Gerade kochen die Diskussionen hoch. Nach Sven Regener haben sich nun auch noch 51 Tatort-Autoren und der CCC gemeldet. Eine generell schöne Übersicht gibt es in der Linksammlung Urheberrecht. Und jetzt komm ich auch noch:

Die Tatort-Autoren haben eigentlich das Grundproblem schon schön von uns abgeschrieben, das ich jetzt noch mal selber in eigenen Worten formuliere: “Die Nutzer wollen die Kultur möglichst einfach und kostengünstig nutzen, während die Künstler von Ihren Werken leben wollen.” Beides müssen wir berücksichtigen und abwägen.
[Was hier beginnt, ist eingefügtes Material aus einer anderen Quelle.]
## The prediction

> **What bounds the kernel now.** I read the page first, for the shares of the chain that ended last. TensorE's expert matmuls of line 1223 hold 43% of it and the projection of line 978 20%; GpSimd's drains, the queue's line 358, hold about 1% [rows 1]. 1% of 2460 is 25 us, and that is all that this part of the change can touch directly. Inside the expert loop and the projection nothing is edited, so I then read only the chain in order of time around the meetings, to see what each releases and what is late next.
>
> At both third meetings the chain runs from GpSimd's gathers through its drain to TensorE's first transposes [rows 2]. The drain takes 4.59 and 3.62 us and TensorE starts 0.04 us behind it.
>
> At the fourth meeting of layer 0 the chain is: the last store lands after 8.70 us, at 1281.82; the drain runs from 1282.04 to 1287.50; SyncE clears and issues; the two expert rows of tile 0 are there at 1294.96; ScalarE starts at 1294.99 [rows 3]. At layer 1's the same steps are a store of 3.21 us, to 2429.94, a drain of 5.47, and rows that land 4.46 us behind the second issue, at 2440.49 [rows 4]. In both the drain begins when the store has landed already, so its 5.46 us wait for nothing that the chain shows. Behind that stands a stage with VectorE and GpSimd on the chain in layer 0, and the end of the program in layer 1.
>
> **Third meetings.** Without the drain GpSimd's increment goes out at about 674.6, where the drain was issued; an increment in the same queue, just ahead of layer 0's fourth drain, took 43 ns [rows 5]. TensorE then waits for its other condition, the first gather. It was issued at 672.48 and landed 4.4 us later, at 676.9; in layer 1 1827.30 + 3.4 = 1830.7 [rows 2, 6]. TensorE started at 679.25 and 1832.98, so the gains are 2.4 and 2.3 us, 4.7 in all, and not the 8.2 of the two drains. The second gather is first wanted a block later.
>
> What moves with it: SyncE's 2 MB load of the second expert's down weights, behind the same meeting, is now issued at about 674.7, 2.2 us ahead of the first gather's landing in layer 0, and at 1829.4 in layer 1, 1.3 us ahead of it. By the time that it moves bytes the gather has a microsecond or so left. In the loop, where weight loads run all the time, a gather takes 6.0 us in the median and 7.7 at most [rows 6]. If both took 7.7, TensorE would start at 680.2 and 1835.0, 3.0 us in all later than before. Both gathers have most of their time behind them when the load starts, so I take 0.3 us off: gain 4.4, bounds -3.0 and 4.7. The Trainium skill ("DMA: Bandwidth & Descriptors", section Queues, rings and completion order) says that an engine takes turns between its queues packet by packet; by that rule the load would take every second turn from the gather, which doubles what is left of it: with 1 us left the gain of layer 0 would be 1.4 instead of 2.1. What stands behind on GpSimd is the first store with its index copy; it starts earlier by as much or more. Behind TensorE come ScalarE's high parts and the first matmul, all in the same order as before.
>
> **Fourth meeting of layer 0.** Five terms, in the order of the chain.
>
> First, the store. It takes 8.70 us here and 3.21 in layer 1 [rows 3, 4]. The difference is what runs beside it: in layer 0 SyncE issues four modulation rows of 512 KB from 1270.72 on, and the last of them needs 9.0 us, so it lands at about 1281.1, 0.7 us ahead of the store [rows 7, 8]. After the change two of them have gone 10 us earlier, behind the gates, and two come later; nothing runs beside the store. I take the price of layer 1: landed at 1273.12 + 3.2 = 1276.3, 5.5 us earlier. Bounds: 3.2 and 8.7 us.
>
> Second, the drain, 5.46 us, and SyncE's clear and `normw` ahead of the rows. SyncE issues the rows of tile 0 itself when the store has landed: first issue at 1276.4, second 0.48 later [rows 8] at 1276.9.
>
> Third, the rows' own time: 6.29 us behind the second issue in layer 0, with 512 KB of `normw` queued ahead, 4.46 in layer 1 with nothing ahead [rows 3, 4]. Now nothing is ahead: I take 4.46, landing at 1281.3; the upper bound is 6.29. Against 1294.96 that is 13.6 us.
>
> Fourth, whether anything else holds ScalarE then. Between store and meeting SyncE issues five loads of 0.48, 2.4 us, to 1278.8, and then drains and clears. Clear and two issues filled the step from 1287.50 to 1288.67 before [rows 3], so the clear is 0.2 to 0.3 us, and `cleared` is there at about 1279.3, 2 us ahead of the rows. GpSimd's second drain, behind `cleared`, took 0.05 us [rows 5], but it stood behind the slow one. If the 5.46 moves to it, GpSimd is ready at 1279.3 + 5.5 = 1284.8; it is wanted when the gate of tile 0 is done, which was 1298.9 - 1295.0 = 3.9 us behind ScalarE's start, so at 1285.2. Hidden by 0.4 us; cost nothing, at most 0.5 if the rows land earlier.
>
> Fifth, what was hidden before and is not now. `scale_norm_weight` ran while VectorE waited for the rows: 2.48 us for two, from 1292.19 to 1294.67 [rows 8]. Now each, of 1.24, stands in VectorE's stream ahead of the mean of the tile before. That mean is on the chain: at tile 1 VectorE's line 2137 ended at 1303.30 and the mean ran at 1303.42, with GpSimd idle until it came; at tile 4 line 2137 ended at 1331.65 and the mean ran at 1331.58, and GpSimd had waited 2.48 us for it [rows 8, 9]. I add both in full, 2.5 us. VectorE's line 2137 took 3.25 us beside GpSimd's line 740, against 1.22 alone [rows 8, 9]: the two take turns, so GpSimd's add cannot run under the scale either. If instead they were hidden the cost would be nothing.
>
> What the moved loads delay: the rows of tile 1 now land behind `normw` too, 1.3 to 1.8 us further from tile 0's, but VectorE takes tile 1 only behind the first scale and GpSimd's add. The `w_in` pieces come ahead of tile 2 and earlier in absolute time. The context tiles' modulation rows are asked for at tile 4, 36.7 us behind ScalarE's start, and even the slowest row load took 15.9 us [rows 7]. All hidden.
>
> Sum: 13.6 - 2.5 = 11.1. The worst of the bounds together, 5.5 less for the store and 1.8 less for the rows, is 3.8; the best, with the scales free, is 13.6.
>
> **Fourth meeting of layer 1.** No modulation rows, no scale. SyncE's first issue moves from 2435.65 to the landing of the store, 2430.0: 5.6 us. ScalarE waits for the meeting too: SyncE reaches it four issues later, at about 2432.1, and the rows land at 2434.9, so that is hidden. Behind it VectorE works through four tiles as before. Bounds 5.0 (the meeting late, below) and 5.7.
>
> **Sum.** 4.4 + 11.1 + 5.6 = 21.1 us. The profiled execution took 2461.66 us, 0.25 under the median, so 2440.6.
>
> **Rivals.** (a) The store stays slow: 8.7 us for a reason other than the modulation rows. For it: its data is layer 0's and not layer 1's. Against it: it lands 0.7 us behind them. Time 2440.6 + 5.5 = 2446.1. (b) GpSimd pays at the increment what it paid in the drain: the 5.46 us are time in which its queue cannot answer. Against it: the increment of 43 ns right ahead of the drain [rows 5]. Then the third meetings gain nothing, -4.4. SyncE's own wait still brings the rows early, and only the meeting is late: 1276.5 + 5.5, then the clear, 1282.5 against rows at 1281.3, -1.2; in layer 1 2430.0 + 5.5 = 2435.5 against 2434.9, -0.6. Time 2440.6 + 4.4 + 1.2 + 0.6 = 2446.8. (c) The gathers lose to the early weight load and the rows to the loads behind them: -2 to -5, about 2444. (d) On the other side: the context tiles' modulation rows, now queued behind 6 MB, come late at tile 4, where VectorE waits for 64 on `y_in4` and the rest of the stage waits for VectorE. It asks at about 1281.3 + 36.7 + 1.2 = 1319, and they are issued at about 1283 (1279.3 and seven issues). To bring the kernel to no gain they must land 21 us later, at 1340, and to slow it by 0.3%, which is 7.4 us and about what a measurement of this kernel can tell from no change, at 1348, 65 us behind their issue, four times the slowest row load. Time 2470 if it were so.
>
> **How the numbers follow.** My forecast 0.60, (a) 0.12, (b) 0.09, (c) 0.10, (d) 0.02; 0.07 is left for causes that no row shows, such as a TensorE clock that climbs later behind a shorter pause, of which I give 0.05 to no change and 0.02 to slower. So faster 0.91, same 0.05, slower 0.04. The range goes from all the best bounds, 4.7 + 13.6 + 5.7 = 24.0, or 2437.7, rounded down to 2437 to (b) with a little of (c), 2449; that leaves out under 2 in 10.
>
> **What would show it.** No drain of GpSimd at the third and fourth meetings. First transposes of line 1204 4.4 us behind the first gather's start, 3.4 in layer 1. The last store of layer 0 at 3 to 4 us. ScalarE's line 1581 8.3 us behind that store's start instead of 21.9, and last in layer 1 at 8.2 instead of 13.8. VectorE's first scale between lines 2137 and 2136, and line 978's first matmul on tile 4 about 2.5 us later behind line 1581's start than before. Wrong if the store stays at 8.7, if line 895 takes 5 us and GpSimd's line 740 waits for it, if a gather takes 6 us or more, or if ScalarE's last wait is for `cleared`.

Wir leben zur Zeit in einer Situation, in der digitale Kultur technisch sehr einfach kopiert werden kann. Es ist nicht nur theoretisch einigen Hackern möglich, sondern eben auch der großen Mehrheit der Leute, die im Internet aktiv sind. “Link rechts-klicken – speichern unter – Musikordner auswählen – fertig” kann man einem heutigen Jugendlichen ganz einfach beibringen. Noch einfacher geht es auf Video-Plattformen, “Bandname eingeben, play drücken”. Das ist einfach mal die Realität. Vor 15 Jahren waren es noch die CDs, die heimlich auf dem Schulhof ausgetauscht und dann zu Hause kopiert wurden, z.T. schon mit 10 Stunden Musik im MP3-Format. In der Uni gab es dann Gerüchte von Servern in den Wohnheimen, auf die jeder Musik hochladen und insbesondere auch von dort runterladen konnte. Heute ist das im “offenen” Internet möglich.
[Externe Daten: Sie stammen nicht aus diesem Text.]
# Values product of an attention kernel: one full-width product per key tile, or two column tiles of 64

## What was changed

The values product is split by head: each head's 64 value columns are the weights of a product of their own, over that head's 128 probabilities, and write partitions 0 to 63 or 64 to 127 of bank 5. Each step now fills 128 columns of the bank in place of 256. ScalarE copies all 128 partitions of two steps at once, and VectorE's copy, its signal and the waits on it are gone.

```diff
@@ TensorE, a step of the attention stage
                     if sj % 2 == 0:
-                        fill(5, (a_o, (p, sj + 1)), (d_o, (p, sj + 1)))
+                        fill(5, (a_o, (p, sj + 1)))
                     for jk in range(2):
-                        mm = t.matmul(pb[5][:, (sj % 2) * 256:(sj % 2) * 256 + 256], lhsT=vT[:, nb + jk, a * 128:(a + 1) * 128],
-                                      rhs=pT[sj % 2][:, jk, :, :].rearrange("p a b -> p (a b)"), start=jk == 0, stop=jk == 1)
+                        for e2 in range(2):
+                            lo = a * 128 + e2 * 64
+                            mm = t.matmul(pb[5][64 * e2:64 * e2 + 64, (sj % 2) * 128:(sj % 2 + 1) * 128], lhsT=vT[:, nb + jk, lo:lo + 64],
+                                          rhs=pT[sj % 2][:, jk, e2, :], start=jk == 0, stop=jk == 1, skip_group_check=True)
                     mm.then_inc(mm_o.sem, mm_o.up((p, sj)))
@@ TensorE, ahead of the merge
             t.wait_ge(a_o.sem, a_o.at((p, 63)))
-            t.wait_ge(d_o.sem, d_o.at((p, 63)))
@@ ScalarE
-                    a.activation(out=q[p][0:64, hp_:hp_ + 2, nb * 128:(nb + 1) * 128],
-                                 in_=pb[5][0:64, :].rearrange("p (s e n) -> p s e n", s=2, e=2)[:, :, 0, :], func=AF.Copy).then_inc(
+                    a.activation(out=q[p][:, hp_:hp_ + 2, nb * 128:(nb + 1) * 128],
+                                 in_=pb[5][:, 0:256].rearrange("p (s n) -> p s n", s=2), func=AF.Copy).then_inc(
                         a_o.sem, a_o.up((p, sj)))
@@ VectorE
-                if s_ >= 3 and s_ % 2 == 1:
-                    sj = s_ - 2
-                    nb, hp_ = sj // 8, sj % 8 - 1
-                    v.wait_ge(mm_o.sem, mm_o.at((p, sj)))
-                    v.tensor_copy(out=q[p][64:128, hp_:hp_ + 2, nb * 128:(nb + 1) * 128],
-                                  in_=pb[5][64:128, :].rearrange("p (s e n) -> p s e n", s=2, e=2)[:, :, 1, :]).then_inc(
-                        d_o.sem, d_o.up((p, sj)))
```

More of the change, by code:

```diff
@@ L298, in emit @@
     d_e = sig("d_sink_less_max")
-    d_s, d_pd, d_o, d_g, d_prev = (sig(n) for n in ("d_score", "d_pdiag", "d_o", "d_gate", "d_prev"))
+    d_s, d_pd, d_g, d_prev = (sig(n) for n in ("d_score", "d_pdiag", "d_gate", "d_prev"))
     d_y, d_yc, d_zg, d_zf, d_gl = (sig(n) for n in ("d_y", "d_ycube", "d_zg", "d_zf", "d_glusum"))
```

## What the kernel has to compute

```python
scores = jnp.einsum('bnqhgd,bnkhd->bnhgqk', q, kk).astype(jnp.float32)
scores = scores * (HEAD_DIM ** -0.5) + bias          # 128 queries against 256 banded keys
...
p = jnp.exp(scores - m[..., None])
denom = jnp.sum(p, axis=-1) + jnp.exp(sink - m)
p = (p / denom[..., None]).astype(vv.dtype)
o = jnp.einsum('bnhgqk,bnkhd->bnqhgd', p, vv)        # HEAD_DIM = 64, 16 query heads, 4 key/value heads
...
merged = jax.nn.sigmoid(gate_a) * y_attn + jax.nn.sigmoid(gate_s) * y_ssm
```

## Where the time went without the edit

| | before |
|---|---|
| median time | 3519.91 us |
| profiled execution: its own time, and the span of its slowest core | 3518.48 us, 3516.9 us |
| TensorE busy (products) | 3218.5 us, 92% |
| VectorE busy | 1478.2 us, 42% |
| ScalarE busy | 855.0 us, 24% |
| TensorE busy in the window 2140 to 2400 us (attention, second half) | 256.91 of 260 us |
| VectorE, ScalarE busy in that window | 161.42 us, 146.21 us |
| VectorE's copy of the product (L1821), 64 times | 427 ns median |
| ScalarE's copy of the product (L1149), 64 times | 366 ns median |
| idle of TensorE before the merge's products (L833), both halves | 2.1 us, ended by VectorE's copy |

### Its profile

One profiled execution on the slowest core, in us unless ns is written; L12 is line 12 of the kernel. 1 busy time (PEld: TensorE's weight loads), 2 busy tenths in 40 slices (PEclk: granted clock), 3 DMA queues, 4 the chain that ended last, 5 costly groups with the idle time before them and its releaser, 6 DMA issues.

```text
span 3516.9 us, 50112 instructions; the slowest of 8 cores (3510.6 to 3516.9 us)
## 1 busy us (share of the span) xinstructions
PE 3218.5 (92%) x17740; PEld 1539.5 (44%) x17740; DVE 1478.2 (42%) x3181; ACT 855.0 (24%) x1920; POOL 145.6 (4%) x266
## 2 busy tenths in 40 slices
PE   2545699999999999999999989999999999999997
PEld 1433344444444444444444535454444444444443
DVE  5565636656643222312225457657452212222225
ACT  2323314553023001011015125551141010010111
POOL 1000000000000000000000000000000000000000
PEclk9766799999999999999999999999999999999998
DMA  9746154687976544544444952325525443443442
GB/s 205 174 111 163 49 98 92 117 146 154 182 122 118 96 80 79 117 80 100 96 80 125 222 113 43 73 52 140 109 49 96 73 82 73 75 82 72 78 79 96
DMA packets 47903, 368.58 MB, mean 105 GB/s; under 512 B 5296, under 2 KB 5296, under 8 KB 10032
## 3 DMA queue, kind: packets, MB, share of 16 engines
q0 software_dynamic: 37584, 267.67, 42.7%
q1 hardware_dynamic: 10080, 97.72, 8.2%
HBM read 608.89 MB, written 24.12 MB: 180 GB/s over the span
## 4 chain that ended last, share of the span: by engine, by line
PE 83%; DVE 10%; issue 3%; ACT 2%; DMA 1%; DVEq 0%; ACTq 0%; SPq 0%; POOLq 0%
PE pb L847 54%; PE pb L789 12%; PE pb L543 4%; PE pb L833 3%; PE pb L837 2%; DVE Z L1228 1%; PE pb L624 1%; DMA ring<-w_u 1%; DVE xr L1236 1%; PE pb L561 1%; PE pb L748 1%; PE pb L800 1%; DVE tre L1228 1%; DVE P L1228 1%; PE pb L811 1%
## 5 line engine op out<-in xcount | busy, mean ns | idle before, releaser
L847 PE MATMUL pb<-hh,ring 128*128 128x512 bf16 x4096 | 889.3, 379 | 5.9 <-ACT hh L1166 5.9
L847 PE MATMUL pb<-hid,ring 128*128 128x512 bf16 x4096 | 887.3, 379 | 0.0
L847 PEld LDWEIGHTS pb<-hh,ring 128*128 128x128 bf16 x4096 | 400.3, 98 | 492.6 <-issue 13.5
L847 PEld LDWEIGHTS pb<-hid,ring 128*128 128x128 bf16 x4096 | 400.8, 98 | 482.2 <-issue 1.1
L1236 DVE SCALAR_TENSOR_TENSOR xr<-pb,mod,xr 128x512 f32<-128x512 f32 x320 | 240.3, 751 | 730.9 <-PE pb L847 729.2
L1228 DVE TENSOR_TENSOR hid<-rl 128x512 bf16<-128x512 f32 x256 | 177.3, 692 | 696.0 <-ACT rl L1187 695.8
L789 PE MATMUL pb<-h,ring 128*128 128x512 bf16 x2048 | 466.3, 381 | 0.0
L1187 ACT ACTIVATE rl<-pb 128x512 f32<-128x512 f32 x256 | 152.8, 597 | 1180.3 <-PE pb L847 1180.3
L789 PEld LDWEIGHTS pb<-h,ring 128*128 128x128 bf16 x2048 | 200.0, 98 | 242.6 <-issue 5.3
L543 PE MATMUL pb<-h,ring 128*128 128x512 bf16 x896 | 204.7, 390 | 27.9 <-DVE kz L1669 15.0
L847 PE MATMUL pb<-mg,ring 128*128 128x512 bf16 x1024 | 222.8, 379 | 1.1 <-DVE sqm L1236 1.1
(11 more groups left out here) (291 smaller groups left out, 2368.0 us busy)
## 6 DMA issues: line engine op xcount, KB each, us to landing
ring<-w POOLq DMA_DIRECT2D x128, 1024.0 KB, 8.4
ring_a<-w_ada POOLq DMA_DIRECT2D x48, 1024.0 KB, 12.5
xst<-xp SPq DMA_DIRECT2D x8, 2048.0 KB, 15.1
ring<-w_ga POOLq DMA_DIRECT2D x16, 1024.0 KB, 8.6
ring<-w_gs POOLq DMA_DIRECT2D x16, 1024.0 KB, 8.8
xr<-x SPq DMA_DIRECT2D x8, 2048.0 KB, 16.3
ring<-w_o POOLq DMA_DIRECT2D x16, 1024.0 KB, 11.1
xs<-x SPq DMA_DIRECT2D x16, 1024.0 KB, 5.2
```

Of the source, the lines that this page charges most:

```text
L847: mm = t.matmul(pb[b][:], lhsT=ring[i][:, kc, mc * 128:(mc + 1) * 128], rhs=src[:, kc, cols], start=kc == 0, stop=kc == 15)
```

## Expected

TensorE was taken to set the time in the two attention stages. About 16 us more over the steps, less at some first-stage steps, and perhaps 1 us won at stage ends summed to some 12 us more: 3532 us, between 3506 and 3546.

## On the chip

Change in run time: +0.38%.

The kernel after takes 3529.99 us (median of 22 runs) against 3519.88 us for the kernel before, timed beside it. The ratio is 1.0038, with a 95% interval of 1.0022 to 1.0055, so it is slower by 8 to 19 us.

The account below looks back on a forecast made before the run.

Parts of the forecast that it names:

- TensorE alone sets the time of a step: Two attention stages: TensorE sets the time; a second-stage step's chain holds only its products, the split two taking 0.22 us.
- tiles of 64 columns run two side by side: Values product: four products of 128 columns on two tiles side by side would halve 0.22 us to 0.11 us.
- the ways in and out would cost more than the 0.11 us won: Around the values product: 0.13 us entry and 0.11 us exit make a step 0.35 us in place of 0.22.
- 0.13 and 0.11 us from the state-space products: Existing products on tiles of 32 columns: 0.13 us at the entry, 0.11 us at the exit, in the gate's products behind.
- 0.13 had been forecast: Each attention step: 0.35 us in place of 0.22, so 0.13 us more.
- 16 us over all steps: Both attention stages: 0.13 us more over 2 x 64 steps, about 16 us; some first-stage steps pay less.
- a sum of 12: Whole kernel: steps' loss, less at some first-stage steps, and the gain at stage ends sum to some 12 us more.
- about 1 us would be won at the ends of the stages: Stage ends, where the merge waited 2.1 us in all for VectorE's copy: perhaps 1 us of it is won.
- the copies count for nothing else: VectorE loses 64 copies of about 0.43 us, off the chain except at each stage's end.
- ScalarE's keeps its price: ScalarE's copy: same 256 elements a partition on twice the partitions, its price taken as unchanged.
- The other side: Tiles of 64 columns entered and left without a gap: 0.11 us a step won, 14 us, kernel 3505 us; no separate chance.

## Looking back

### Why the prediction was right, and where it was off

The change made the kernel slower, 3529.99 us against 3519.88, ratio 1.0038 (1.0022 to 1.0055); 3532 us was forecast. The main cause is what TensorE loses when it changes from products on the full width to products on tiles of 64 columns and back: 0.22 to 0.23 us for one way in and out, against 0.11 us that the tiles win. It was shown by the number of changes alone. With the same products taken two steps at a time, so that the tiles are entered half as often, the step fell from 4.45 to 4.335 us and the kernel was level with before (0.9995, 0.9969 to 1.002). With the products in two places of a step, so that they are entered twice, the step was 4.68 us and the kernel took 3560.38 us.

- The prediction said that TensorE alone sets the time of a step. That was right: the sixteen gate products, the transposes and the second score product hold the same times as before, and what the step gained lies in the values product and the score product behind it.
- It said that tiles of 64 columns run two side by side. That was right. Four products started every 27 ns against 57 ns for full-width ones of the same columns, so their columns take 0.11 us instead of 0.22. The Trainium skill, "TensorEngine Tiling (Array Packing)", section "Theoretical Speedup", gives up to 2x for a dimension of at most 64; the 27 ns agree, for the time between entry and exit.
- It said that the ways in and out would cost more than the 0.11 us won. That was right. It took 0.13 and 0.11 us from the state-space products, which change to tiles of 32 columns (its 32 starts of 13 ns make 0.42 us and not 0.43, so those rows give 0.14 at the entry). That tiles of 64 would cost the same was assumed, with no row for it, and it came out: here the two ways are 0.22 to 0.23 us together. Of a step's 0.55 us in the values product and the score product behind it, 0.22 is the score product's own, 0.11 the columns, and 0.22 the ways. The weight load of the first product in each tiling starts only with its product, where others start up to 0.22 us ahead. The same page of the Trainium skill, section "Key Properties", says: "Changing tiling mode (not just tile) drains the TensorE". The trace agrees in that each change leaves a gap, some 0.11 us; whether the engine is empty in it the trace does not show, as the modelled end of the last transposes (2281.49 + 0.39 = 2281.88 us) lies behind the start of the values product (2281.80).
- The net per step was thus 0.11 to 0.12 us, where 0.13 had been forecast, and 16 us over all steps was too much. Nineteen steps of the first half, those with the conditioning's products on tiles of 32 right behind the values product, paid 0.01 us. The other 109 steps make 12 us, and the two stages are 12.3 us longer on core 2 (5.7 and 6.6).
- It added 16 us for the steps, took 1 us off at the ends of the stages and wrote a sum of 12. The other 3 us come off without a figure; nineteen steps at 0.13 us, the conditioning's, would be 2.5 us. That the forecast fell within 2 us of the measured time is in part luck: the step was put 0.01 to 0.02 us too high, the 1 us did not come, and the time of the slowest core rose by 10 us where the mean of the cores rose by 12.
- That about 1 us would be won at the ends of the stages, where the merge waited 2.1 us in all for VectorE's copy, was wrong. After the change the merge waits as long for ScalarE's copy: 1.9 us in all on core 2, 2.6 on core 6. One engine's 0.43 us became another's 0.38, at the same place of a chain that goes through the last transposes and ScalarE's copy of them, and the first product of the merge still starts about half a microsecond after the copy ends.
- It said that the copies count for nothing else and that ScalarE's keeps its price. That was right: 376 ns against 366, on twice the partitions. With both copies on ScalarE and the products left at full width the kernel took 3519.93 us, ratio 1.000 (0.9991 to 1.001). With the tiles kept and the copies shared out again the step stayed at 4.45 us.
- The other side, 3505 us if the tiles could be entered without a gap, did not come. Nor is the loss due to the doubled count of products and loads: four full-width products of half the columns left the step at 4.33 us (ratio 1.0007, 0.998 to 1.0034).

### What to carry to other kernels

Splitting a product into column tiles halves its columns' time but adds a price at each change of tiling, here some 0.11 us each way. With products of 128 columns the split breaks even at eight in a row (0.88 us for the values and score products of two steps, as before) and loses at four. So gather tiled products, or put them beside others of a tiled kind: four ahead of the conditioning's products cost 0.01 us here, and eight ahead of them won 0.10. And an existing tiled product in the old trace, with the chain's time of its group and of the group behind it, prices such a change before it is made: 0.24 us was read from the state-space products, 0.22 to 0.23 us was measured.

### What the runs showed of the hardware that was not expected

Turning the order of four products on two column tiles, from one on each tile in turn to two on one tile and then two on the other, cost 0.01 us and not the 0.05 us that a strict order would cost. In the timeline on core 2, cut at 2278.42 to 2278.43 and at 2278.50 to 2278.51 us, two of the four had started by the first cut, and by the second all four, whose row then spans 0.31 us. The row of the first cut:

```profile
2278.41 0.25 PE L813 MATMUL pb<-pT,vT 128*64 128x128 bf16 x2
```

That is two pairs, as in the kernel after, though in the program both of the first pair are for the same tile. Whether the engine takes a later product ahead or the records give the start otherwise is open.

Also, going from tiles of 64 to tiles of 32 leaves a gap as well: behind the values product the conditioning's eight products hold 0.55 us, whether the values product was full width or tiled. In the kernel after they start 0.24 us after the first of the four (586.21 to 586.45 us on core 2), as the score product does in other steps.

Wir haben jetzt, vor diese Realität gestellt, quasi 2 Möglichkeiten.

  1. Wir nutzen die Macht des Staates und des Gesetzes aus, um es zurückzudrängen. Gefängnis, drastische Geld- Strafen, … oder eben auch die Freiheit der Urheber bzw. der Content-Industrie, saftige Abmahnungen zu verschicken.
  2. Wir akzeptieren die Entwicklung und wir finden eine Lösung, die diese Realität akzeptiert und dabei trotzdem die Urheber entsprechend mit einbezieht.

Ich bin ganz klar für Version 2. Da stehe ich 100% dahinter. Wie genau diese Lösung aussieht, da habe ich sehr konkrete Ideen, bin aber gerne bereit, mich von den Urhebern, den Netz-Experten (CCC & Co), und anderen von besseren Lösungen überzeugen zu lassen.

Die viel diskutierte Senkung der Schutzfristen halte ich auch für keine Lösung, es muss viel mehr geklärt werden, wer was darf. Z.B. was genau ist eine “Privatkopie” (die je nach Kommentar angeblich heute schon in der einen oder anderen Form legal ist). Was ist mit Bildungs-Sachen. Darf eine Schul-AG einen Tatort als Theatherstück aufführen, ohne dafür zahlen zu müssen, oder müssen sie davor 5000 € an die Drehbuchautoren zahlen. Was ist mit ehrenamtlichen Veranstaltungen. Wenn bei einem Poetry-Slam mittendrin eine Göthe oder ein Satz von Günther Krass eingebaut wird, steht dann gleich die VG-Wort bei dem Hobby-Künstler, oder darf er das? Wie ist es mit den Einnahmen bei ehrenamtlichen Projekten? Also wenn die Schul-AG 2 Euro Eintritt nimmt, aber keiner der Schüler einen Cent davon bekommt, sondern das Geld für Requisiten ausgegeben wird, damit der Eigenanteil nicht zu hoch wird?

Etwas anderes ist die kommerzielle Verwertung. Da bin ich ganz klar der Meinung, egal ob Kino, E-Shop, …. sobald die mit der Kultur was verdienen, sollen sie auch den Urhebern etwas zahlen. Im Fernsehn zahlen wir einerseits GEZ-Gebühr und andererseits erleiden wir brav die “Produktinformationen”, damit die Fernsehsender dann den Künstlern etwas zahlen können. Wir zahlen für Konzertkarten und für DVDs, den Kinoeintritt und im Buchladen.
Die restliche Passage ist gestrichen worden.